How to interpret output of COM port?

Question

I have a device outputting through a COM port. When I read it in a COM interpretter, such as PuTTY, I get a nice-looking output such as

+0.000E-3

However, when I try to read it through C, I get some binary which I don't know how to interpret. For example, the above output comes out to 0aa6 b52a0925. Another output of +1E+9 comes out to 0a 6aad2aa5. I don't know how to interpret anything in between, because I can't get a stable enough output to be 100% sure that's what it means. For example, 0a6a09 d4a669a5 is either +9.303E+0 or +9.304E+0. Also, +0.0139E-3 likely maps to either 0aa6b52a 534c0925 or 0aa6b52a a64c0925 or 0aa6b52a 264c0925. I don't even understand why some outputs are 5 bytes, some 6, some 7, some 8, and some even 9 bytes. But when an output is longer, then the output tends to be shifted to the left. In other words, if

  0aa6 b52a8925  is +0.000E-3, then
0a6a69 54a60925  and
  0aa6 b52a094b  and
0a6a69 54a6094b  and
  0aa6 b52a2925

are values close to it -- probably -0.000E-3, +0.001E-3, -0.001E-3, and something else, respectively.

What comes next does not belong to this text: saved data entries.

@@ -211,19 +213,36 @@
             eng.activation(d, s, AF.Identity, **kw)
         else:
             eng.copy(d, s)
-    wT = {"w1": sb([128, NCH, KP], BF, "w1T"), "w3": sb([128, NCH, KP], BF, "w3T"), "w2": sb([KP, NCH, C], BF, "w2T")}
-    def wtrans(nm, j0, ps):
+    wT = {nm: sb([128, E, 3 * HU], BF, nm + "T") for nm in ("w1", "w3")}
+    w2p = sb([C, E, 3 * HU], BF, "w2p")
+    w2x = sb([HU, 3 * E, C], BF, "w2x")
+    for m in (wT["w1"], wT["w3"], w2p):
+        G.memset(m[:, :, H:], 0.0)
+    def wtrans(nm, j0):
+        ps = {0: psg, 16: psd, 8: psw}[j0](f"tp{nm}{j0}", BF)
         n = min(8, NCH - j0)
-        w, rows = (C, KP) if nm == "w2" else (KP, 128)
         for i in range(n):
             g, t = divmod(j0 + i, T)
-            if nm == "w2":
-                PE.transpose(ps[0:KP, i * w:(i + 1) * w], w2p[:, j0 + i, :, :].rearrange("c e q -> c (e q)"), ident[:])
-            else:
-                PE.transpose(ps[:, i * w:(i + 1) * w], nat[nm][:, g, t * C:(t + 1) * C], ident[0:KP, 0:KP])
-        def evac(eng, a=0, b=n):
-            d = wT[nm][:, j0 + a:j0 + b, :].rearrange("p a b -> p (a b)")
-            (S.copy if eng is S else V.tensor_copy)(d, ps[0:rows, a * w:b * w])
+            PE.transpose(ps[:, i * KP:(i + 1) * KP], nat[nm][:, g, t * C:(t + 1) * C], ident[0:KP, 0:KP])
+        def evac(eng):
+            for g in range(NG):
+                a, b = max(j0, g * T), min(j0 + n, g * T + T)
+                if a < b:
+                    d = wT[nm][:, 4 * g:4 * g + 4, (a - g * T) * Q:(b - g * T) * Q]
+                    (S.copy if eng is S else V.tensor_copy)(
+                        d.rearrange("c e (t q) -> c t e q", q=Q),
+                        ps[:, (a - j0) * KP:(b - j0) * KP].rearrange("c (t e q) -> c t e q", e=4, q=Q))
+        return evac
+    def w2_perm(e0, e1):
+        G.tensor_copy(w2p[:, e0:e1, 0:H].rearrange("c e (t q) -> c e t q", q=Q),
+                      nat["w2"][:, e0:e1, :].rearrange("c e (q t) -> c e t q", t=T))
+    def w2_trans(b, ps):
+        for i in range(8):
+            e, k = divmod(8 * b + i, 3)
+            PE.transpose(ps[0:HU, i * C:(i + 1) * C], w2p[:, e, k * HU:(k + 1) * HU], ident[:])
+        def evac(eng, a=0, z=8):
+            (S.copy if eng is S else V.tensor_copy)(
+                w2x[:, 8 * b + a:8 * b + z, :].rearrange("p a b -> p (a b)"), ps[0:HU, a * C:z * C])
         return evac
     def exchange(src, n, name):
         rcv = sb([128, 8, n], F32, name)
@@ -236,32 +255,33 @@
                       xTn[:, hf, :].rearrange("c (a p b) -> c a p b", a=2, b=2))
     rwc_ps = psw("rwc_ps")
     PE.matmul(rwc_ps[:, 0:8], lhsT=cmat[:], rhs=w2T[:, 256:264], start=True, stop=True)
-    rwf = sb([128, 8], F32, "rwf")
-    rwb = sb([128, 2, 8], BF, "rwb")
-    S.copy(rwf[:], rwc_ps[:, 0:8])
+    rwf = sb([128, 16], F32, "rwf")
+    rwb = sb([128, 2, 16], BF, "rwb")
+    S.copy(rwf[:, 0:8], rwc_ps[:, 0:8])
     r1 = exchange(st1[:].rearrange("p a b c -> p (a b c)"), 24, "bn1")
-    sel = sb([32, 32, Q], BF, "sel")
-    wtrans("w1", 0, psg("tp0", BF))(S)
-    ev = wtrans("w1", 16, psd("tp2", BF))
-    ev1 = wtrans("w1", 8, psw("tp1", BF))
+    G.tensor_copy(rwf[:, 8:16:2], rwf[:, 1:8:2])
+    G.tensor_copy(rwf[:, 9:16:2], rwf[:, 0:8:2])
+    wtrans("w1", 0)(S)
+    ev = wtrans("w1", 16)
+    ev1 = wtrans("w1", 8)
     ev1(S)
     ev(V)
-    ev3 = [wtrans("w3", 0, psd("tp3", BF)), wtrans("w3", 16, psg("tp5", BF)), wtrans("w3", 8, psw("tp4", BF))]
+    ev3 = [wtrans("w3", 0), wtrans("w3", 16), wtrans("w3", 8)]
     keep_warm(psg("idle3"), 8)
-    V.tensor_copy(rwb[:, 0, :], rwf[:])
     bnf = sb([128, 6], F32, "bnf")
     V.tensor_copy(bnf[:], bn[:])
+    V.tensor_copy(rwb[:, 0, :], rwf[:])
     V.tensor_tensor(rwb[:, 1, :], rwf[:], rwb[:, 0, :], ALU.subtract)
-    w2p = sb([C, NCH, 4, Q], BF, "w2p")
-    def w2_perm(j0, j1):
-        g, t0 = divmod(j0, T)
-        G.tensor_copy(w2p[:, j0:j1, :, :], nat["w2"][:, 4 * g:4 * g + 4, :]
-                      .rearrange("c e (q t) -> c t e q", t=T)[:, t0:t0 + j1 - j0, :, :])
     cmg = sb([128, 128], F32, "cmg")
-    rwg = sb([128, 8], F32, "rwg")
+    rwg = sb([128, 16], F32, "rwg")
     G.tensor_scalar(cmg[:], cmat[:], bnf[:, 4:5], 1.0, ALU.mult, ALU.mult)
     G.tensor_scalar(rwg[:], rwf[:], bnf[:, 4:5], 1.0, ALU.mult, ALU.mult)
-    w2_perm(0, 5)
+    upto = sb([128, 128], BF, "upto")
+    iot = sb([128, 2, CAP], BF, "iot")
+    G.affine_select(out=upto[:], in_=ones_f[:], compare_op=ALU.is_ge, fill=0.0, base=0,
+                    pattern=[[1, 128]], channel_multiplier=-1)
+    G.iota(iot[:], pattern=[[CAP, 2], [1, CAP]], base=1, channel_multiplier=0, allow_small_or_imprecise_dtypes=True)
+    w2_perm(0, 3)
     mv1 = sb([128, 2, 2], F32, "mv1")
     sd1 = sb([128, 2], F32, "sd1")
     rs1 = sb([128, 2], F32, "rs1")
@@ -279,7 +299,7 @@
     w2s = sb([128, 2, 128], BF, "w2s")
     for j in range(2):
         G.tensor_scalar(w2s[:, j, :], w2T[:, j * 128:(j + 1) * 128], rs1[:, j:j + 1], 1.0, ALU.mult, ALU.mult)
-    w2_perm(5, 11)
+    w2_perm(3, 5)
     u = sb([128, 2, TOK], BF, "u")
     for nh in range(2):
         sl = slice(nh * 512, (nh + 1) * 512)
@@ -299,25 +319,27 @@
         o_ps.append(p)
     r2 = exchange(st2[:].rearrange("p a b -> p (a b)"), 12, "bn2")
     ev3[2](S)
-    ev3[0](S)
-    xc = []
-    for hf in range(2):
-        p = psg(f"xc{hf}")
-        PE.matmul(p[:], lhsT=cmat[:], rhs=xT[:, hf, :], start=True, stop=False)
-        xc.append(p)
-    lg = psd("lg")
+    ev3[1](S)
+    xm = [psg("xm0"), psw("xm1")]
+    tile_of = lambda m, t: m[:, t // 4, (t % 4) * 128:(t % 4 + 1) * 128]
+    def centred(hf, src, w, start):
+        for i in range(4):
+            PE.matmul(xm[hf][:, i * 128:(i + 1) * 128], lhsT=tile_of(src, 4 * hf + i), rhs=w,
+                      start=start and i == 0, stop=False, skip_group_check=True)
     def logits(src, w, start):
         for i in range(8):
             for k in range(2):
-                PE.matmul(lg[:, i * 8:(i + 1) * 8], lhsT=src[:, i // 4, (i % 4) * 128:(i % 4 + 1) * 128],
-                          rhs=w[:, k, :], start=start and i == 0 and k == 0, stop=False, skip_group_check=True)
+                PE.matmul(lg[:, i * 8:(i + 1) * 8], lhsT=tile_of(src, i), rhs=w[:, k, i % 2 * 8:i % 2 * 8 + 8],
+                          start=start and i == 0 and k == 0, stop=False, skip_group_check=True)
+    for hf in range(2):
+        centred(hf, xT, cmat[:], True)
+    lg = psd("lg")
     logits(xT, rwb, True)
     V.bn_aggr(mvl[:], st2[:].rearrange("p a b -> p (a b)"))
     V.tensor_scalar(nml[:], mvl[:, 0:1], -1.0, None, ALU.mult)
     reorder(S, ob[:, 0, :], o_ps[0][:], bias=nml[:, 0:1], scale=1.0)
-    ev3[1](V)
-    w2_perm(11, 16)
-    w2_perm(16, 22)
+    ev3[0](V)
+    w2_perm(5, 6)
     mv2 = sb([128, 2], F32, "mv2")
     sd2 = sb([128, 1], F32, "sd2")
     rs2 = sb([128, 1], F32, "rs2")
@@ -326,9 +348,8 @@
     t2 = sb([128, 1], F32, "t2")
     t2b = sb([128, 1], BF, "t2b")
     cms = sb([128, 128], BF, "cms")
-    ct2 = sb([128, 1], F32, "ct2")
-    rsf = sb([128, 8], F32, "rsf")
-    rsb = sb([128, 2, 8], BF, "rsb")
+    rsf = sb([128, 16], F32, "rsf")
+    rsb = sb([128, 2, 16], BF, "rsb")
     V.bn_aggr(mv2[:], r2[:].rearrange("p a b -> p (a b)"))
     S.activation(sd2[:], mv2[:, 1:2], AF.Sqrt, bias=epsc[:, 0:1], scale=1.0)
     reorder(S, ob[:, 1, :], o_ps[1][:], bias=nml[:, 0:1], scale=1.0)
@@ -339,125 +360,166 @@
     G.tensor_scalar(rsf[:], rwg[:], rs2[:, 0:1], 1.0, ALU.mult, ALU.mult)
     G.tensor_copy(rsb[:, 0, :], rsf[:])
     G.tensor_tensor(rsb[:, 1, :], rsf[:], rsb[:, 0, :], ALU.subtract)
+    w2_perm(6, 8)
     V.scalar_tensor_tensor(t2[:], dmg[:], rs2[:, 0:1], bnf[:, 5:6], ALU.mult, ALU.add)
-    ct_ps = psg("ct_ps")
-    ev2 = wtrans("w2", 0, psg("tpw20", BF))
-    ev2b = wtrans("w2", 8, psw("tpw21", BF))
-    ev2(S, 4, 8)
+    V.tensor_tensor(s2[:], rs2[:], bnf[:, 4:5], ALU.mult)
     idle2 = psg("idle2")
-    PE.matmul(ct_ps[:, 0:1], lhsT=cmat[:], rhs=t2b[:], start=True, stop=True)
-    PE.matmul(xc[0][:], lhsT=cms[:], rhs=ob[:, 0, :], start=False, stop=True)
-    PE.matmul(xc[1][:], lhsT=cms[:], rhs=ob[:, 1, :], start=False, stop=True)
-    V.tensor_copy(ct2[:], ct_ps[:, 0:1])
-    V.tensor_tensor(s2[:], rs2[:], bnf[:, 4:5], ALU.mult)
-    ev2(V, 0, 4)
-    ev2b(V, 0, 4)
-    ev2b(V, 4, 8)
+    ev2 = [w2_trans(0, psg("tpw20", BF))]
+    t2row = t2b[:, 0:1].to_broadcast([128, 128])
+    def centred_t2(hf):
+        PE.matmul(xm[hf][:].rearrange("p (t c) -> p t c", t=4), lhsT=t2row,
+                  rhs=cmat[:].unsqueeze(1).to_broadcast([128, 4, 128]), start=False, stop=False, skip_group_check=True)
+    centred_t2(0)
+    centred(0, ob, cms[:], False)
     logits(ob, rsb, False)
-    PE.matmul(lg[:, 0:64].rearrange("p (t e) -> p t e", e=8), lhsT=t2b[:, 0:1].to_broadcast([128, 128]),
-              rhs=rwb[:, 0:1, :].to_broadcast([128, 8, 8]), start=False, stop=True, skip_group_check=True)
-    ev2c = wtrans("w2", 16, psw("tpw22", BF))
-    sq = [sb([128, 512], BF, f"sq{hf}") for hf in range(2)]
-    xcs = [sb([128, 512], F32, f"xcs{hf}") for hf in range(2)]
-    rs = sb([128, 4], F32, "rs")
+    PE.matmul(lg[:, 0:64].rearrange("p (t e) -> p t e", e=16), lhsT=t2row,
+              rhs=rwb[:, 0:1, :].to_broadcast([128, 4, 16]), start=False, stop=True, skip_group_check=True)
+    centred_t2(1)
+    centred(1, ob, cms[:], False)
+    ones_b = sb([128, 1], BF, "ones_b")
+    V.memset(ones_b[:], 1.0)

How can I convert the binary output of the COM port into something nice like the PuTTY output? Alternatively, is there a utility that works in Windows 10, where I can switch between the binary view and the formatted view, so I can try to find the pattern that's used?

I am using the standard settings:

Parity: none (parity bit 0)
Number of data bits: 8 (7 data + 1 parity bit)
Number of stop bits: 1

EDIT: I found another reliable reading: +0.015E-3 -- however, its binary output is also 0aa6 b52a0925, same as the +0.000E-3. So, there is something else going on here, which I am not aware of.

---- my analysis of it ----

Because the first bit of the next-to-last byte varies so much, I guess that it is probably a check bit. Based on the 7-data-bits setup, this would place the first bit of every byte as a check bit. In other words, I would have to take away the most significant bit of every byte. In this case, 0a 6aad2aa5 goes through the process of:

0000 1010 0110 1010 1010 1101 0010 1010 1010 0101
x000 1010 x110 1010 x010 1101 x010 1010 x010 0101
000  1010 1101  0100 1011   0101 0101  0010 0101
        ad         4b          55        25

And without seeing something close to it, it's still hard to figure out how this could become +1E+9. Similarly, 0aa6 b52a0925 goes through the process of:

0000 1010 1010 0110 1011 0101 0010 1010 0000 0101 0010 0101
x000 1010 x010 0110 x011 0101 x010 1010 x000 0101 x010 0101

At this point, I realize that the last bytes (other than the check bit) in both of these are identical: 010 0101. But in the check bit in the second case is a 0, and in the first case it's a 1. So clearly I am doing something wrong.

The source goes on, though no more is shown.